Silvio Gesell: The Natural Economic Order
Part 1: Distribution


6. MORE PRECISE DEFINITION OF FREELAND

When freeland is spoken of we first think of the vast tracts of uncultivated land in North and South America. This freeland is easily and comparatively cheaply reached. The climate is suitable for Europeans, the social conditions are to many people attractive; the security of life and property is fair. On his arrival the immigrant is accommodated for a week or two in a hostel for immigrants at the expense of the State, and in some countries he is given a free railway ticket to the farthest limit of settled land. Here he is free to settle immediately. He may pick out the site he likes best: pasture, ploughland or forest. The homestead that he has a right to claim is extensive enough to provide work for the largest family. As soon as the settler has driven in the boundary stakes and notified the land-office, he may start work. Nobody interferes with him or even inquires who allowed him to till the earth and reap the fruits of his industry. He is lord of the land between his four stakes.

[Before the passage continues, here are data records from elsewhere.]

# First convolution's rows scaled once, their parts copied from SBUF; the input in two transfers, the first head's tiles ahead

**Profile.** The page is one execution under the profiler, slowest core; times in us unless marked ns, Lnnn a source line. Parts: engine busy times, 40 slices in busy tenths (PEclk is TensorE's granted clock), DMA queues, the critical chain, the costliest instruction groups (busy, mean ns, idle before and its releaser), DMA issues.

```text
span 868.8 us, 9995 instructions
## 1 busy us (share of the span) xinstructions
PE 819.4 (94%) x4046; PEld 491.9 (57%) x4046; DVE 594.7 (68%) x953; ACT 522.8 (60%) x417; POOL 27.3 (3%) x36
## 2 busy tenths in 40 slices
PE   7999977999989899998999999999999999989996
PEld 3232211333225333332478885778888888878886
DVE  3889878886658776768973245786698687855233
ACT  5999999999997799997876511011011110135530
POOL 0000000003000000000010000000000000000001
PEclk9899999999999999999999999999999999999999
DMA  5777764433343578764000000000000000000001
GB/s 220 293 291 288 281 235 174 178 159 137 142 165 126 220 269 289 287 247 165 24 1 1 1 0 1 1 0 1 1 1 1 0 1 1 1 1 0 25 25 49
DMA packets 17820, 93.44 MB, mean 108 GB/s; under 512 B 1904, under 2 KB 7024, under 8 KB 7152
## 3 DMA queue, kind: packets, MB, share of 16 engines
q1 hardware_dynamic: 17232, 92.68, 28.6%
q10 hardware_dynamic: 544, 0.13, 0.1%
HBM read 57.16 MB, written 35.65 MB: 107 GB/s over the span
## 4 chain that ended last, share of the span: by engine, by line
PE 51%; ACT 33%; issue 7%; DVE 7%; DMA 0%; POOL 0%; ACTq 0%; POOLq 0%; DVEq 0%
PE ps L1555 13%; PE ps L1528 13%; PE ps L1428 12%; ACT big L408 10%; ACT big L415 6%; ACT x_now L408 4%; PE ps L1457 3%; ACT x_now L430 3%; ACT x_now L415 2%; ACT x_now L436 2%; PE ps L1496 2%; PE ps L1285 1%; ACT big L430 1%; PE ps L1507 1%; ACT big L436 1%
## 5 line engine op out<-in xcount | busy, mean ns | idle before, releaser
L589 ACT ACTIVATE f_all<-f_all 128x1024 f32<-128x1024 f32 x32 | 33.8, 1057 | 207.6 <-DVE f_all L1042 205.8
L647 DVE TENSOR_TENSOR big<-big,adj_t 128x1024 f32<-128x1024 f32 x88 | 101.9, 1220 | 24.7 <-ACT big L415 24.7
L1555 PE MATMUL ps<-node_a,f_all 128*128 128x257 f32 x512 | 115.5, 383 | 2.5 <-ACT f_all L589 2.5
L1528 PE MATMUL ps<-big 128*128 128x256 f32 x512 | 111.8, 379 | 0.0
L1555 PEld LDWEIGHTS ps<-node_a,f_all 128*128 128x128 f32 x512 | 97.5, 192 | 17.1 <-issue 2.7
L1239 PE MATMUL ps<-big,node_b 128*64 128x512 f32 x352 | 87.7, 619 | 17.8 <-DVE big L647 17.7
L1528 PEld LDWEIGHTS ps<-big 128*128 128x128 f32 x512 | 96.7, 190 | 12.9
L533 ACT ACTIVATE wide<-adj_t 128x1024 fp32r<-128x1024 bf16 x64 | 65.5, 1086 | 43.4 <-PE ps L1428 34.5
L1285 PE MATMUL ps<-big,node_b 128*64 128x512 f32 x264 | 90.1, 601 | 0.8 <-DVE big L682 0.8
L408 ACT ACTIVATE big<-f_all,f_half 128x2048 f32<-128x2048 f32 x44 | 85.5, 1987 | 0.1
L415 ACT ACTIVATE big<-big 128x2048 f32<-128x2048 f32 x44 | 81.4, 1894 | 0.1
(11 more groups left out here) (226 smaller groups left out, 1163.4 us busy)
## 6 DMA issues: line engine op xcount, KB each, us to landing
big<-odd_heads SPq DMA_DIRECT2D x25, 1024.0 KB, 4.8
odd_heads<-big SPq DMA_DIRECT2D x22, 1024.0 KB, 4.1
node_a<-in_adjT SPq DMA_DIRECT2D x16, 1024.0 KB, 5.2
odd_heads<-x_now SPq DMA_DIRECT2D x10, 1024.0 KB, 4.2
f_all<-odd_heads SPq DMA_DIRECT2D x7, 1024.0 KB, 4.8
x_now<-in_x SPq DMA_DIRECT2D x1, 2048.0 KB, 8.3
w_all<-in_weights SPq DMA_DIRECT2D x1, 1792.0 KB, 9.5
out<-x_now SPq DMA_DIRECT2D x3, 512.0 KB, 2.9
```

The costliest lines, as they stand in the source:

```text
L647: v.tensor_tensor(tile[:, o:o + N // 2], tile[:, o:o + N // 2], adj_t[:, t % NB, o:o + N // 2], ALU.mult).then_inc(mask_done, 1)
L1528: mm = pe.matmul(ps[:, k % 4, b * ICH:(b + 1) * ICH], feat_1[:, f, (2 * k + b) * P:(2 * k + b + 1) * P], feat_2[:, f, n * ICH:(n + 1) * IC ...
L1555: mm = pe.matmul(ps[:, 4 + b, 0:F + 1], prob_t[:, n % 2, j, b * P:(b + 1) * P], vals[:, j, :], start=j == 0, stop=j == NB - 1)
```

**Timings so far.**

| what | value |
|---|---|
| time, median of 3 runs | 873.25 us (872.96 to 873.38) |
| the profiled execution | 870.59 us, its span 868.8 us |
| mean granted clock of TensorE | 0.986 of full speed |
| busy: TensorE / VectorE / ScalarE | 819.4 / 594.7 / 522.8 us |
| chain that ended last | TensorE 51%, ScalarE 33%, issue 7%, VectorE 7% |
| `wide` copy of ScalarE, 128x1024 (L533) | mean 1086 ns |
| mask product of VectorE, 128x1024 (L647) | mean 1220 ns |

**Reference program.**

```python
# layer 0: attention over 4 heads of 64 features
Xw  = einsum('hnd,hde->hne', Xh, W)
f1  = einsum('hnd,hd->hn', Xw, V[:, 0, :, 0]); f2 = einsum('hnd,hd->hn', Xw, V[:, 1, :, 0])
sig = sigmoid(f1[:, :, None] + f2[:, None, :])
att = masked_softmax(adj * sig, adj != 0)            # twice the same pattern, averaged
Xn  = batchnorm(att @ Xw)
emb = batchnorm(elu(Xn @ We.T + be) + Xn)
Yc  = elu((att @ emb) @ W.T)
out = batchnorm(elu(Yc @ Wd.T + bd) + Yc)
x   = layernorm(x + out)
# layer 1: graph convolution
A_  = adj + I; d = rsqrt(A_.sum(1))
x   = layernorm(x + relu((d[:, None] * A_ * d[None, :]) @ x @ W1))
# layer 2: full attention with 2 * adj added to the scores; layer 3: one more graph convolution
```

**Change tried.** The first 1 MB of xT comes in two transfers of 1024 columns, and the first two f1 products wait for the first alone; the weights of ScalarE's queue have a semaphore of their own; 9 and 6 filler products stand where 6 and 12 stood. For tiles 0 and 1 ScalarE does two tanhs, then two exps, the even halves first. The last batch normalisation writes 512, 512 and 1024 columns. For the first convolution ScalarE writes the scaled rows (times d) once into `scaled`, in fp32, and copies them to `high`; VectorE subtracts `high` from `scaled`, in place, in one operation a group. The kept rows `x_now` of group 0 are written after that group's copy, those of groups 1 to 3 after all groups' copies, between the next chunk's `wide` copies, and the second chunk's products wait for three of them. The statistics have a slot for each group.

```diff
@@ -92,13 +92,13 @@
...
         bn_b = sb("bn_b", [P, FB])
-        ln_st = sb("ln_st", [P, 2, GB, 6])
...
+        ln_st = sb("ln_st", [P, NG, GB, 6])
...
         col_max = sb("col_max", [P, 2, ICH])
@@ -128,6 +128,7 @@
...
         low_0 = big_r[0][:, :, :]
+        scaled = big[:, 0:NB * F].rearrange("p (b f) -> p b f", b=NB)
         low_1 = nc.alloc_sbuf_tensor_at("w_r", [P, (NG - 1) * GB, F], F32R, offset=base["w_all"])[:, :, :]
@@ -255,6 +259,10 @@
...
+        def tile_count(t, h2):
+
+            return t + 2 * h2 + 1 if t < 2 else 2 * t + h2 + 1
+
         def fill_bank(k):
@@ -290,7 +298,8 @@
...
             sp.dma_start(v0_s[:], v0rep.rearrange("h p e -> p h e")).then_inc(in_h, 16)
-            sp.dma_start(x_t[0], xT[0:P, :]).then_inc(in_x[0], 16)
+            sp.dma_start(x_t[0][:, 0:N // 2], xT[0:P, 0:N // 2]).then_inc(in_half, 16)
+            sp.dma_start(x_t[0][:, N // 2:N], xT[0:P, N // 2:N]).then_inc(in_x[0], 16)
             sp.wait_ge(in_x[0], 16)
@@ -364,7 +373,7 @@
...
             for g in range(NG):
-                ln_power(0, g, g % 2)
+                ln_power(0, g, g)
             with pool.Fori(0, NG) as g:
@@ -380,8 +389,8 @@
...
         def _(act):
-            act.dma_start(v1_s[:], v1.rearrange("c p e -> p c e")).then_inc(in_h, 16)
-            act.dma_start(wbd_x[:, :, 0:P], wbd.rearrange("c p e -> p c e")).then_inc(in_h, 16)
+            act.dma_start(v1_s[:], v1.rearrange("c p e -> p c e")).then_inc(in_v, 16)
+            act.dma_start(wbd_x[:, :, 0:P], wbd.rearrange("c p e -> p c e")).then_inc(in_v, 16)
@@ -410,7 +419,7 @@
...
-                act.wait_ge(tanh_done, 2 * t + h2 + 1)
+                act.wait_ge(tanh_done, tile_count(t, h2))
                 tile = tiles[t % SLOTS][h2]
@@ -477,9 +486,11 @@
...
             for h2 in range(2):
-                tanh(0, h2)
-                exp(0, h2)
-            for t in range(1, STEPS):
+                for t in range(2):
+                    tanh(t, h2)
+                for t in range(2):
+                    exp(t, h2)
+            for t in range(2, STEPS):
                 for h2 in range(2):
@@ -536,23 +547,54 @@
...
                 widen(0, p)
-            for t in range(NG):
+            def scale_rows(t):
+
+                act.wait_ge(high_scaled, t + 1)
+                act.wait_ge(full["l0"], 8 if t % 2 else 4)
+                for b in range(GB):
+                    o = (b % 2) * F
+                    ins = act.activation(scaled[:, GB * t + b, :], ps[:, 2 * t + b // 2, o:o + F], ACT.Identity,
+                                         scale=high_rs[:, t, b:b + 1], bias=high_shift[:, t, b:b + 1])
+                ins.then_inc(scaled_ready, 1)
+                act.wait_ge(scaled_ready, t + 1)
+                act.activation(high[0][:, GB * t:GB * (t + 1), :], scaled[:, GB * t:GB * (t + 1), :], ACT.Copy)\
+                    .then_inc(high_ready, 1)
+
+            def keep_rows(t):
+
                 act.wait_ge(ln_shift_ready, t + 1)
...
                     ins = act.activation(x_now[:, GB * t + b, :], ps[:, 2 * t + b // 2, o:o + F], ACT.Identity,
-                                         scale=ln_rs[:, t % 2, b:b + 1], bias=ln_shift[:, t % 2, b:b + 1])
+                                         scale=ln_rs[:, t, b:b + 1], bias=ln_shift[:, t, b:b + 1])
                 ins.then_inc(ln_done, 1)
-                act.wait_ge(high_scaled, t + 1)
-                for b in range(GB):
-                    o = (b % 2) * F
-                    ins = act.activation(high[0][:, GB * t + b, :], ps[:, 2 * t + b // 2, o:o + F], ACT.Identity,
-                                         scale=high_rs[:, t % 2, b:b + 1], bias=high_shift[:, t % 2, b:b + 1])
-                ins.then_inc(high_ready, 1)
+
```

Land of this kind we call freeland of the first class. Such freeland is not of course to be found in settled parts, but only where men are few and far between. Within the tracts already occupied there are, however, large areas that are not cultivated, but which by some abuse of State-power have become the private property of individuals living in some far-off place. A few thousand persons living in Europe own between them hundreds of millions of acres of such land situated in America, Africa, Australia and Asia. Anyone wishing to occupy a piece of this land has to come to terms with the proprietors, but as a rule he may buy or rent what he desires for a nominal sum. Whether he does or does not pay a few pence an acre annually for the land he intends to cultivate can make no appreciable difference in the proceeds of his labour. Such conditionally freeland we call freeland of the second class.

Freeland of the first and the second classes is still to be found in abundance in every part of the world outside Europe. It is not always land of the best quality. Much of it is densely overgrown with forests needing a great deal of labour to clear. Large areas suffer from lack of water and can be made fertile only by expensive irrigation schemes. Other land again, often of the best quality, has to be drained; or being situated in remote valleys lacks means of communication without which exchange of the produce is impossible. Freeland of this kind can be taken up only by emigrants possessing capital or credit. For the theory of rent and of wages, however, it does not matter whether this freeland is brought under cultivation by a company of capitalists or by the emigrants directly. The distinction only affects capital and its interests. If the emigrant settles on land which has been opened up in this way, that is, with the help of capital, he has to pay the customary interest on the capital invested, and he must add this interest to his working expenses.

For individuals or companies themselves possessing the means necessary for land-reclamation on a larger scale half the world is still freeland. The best land in California and along the Rocky Mountains was until lately a desert; now it is a vast garden. The British have made Egypt habitable for millions of men by means of the Nile dams. The Zuider-Zee and many deserts such as Mesopotamia will also be brought into cultivation again by a similar expenditure of capital. Thus we may say that freeland of the second class will be at the disposal of mankind for an indefinite period to come.